The issue of whether the customer should have been on "inquiry notice" due to financial press reporting of the conflicts of interest between research and investment banking is also a factual determination that must be made on a case-by-case basis. While experienced Wall Street insiders or traders may have known about the research conflicts of interest based upon media reports, it is likely that "Main Street" retail customers did not know of such conflicts, or at least did not appreciate the import of such conflicts, until after the publicity surrounding the announcement of the April 2003 Global Settlement. For example, retirees from a Rubbermaid plant in rural Ohio prevailed on their "suitability" claims against Merrill Lynch in arbitration (receiving an award of $310,000 on $172,000 in stock market losses) after showing they were unaware of the purported conflicts between research and investment banking.' Where firm customers can show in an arbitration forum that they were not sophisticated enough to understand the implications of what they may have heard about conflicts of interest, early inquiry notice is unlikely to be established.

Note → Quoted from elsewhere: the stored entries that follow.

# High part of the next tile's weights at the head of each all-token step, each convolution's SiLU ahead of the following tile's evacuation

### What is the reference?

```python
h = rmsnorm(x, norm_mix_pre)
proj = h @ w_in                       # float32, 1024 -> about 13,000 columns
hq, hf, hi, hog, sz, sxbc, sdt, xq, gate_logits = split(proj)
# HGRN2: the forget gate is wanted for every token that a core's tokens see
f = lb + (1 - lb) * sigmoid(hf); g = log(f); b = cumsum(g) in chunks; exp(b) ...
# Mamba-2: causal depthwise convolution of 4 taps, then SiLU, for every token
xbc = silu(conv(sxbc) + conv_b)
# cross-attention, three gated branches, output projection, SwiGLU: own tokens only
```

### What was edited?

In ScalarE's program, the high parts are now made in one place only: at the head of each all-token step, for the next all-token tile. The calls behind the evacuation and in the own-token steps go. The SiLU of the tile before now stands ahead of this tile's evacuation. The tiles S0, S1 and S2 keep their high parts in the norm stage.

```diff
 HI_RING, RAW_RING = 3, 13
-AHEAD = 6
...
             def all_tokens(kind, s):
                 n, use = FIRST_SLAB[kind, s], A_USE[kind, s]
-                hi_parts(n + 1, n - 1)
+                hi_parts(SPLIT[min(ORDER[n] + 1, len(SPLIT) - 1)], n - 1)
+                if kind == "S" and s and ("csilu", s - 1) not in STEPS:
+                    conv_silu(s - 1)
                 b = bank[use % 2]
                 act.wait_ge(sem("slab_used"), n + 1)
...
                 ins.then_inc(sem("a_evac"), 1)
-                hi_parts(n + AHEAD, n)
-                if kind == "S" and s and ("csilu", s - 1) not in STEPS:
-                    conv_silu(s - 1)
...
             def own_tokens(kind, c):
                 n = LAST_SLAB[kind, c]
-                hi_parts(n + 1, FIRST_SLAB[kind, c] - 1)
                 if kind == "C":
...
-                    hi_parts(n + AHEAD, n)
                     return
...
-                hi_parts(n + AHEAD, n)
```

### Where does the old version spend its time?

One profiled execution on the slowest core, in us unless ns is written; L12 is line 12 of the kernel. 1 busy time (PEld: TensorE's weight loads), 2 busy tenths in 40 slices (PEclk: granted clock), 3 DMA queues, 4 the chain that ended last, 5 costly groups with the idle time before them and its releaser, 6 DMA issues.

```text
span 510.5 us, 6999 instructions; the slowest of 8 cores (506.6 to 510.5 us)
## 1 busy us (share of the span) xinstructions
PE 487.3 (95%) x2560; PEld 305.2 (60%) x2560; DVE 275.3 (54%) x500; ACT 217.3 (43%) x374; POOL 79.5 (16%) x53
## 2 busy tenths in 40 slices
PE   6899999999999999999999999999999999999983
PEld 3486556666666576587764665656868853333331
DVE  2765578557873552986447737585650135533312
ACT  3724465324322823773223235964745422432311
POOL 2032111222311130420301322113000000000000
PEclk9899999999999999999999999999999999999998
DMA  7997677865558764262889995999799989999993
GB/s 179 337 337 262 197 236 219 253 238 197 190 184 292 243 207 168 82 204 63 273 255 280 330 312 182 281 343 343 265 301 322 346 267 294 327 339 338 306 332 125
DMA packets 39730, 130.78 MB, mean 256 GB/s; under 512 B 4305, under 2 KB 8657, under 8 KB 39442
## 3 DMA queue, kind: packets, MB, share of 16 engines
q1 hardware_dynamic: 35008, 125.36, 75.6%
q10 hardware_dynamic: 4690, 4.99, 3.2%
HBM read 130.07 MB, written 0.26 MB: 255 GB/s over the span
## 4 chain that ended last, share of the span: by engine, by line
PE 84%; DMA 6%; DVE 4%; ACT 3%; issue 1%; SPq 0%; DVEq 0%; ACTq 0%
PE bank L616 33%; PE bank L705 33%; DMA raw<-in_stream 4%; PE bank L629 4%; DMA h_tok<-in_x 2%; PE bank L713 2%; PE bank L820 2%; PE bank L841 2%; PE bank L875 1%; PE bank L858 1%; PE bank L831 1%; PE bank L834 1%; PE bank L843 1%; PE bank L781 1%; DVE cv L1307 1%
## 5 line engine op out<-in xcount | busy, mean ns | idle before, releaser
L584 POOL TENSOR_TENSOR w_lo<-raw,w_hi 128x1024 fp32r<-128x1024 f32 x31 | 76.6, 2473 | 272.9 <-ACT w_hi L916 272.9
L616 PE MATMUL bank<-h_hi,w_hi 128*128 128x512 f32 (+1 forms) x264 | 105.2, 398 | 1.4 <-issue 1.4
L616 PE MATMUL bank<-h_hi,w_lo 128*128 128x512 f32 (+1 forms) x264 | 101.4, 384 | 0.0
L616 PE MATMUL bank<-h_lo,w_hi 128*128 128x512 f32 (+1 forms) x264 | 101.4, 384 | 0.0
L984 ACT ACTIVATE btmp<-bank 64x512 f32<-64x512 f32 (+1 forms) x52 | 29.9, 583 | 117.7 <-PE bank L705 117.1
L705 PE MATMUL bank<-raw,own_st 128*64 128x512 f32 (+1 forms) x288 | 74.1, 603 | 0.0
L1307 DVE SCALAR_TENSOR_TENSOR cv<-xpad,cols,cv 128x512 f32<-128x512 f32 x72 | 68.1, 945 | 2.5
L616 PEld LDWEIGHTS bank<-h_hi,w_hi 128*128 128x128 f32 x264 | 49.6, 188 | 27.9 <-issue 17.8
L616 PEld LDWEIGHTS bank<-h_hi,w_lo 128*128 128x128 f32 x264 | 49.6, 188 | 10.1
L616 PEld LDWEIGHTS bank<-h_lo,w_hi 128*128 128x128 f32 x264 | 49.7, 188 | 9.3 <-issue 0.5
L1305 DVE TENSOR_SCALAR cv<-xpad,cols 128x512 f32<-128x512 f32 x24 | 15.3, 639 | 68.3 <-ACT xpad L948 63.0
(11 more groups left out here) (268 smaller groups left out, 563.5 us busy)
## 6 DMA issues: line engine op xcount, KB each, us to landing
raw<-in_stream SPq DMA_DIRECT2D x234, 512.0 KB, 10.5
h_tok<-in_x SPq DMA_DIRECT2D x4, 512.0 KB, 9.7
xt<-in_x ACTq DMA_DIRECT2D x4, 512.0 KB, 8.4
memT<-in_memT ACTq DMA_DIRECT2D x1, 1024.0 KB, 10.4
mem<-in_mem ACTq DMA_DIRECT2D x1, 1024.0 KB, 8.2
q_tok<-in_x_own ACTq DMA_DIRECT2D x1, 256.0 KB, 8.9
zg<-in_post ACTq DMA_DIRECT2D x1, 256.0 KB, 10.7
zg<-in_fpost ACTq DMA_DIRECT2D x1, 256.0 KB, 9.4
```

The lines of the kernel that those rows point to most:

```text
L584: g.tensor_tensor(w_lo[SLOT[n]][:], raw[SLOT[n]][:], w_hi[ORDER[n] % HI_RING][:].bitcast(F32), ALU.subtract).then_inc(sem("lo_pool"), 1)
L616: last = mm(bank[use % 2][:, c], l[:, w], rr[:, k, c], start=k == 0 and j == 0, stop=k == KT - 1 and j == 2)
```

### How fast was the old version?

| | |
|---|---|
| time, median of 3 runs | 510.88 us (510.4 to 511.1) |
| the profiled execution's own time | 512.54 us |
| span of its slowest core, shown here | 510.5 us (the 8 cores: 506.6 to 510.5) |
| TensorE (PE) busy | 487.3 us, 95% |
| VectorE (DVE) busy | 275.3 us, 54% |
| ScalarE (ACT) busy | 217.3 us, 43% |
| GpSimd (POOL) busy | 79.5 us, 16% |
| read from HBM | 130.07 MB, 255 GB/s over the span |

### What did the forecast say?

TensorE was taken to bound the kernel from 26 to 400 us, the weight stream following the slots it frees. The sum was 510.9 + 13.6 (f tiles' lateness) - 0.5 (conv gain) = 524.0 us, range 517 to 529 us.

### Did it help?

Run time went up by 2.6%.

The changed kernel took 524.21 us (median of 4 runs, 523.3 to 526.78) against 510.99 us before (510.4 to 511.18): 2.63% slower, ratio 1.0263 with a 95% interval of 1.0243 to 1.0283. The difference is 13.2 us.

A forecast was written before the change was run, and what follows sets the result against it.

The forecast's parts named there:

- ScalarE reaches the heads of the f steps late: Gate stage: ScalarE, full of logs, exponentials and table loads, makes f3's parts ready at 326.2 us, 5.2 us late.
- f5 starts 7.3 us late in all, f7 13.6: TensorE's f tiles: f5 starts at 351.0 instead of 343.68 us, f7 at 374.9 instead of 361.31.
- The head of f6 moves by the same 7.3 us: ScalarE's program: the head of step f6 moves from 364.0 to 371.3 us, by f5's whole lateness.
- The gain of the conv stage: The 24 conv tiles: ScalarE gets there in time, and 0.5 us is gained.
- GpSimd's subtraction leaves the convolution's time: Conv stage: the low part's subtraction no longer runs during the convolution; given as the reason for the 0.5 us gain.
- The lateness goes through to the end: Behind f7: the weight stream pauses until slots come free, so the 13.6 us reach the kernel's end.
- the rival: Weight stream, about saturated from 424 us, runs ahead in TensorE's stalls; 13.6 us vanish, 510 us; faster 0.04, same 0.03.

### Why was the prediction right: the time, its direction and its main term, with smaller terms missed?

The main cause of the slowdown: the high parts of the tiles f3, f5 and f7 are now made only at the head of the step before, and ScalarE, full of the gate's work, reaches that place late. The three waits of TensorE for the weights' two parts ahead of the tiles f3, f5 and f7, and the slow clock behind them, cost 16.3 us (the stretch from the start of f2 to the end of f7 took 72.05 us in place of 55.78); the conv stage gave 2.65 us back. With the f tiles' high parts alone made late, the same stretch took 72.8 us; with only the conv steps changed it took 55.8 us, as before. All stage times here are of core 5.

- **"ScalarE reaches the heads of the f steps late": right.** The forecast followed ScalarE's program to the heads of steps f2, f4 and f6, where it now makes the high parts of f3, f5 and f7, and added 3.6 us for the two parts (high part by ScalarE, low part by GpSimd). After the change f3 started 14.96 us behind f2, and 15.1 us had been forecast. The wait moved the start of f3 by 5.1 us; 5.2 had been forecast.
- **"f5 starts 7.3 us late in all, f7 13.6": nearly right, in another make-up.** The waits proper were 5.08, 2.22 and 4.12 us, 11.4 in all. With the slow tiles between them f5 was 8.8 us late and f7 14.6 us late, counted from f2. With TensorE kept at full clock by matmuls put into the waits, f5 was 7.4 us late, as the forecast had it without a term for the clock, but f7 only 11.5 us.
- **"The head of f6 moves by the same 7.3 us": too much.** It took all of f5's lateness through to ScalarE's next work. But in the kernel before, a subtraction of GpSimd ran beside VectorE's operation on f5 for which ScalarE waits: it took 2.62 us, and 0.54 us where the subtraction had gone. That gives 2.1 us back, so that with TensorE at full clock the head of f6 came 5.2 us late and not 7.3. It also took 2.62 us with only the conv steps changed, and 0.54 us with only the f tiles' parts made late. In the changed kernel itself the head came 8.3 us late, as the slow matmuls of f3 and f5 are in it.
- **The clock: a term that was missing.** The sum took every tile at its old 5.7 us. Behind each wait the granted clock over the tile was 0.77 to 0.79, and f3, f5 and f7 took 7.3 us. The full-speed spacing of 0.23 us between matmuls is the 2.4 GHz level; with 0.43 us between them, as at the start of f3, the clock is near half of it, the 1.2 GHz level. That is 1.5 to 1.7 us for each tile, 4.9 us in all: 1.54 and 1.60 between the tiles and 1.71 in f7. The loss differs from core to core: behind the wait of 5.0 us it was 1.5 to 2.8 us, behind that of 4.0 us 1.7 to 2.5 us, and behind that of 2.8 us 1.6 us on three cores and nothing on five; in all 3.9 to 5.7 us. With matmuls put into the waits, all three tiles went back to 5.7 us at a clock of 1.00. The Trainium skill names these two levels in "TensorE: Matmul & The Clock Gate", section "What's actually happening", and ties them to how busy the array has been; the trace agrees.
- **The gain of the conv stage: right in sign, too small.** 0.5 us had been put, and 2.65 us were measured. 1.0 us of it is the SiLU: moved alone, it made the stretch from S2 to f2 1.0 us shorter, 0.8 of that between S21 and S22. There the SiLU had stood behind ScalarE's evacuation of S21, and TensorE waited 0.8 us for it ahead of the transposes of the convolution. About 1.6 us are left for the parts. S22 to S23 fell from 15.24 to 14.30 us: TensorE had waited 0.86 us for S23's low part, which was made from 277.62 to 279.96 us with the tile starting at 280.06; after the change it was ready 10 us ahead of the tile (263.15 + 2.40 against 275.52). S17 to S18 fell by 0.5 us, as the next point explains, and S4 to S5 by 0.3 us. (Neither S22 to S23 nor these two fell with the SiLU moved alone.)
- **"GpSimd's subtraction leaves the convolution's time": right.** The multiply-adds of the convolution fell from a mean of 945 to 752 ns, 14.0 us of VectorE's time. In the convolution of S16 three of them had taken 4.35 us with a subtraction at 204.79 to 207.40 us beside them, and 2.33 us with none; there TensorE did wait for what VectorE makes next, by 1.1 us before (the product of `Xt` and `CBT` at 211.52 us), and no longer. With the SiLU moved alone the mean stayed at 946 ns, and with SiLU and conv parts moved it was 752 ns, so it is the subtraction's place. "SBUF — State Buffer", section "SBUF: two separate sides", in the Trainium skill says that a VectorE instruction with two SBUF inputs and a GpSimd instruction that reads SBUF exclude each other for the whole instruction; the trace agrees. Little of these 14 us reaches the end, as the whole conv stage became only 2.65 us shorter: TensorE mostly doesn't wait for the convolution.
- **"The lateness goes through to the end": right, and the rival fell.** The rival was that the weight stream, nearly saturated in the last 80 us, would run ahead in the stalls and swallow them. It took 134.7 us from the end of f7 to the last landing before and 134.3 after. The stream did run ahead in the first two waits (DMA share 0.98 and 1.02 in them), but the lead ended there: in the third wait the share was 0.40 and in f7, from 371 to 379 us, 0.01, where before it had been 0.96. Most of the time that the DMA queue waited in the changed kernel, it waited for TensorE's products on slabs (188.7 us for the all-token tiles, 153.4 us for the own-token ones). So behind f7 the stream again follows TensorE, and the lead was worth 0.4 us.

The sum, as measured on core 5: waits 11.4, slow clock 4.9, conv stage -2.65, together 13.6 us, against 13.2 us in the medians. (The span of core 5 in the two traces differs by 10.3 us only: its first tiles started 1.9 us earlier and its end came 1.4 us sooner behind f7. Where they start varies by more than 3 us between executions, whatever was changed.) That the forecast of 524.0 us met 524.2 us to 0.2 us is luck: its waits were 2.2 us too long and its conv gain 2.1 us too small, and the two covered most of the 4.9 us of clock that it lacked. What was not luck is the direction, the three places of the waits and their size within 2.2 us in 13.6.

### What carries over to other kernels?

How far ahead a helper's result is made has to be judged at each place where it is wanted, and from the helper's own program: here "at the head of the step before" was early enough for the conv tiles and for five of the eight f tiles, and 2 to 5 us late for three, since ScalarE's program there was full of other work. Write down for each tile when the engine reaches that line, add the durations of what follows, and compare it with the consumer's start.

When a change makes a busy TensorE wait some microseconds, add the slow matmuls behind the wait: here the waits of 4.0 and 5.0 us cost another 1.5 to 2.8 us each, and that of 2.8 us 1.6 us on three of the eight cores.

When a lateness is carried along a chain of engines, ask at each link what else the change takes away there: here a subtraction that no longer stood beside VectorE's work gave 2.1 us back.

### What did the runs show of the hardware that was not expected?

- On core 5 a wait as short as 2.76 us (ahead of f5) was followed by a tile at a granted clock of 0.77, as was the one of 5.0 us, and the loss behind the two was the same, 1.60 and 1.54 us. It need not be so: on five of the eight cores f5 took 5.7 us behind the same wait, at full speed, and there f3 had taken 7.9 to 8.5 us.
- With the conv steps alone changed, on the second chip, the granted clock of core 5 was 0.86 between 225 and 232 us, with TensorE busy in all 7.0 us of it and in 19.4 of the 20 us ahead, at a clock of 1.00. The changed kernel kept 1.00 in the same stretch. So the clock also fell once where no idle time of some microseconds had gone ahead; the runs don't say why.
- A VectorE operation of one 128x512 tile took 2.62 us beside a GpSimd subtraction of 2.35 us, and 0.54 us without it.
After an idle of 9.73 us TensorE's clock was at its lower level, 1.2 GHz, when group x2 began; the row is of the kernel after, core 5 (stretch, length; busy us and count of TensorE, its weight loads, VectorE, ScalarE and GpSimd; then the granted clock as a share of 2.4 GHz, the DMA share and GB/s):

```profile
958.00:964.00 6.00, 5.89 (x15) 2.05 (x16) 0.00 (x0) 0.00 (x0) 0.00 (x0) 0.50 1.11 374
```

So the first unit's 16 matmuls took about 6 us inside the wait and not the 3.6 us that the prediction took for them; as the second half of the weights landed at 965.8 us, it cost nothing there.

Again, in customer arbitrations, as opposed to class actions, the individual's sophistication and knowledge of the conflicts of interest will be the determining factor.

Conclusion
While the court decisions appear to pose obstacles to traders prevailing in class action claims based upon fraudulent research, the opposite is true in individual customer arbitration claims. Where a customer of a firm can establish through competent evidence that he or she relied upon fraudulent research in deciding to buy or hold a stock, the customer is likely to prevail in an arbitration claim. The customer can establish "reliance" by virtue of the contractual relationship with the brokerage firm and through e-mails or other evidence showing that the fraudulent research was a basis of the broker's recommendation or the customer's investment decision. No doubt investors' recent setbacks in court are only the first chapter of what will likely be a series of individualized decisions in court and arbitration cases involving fraudulent re search that was the subject of the Wall Street Global Settlement.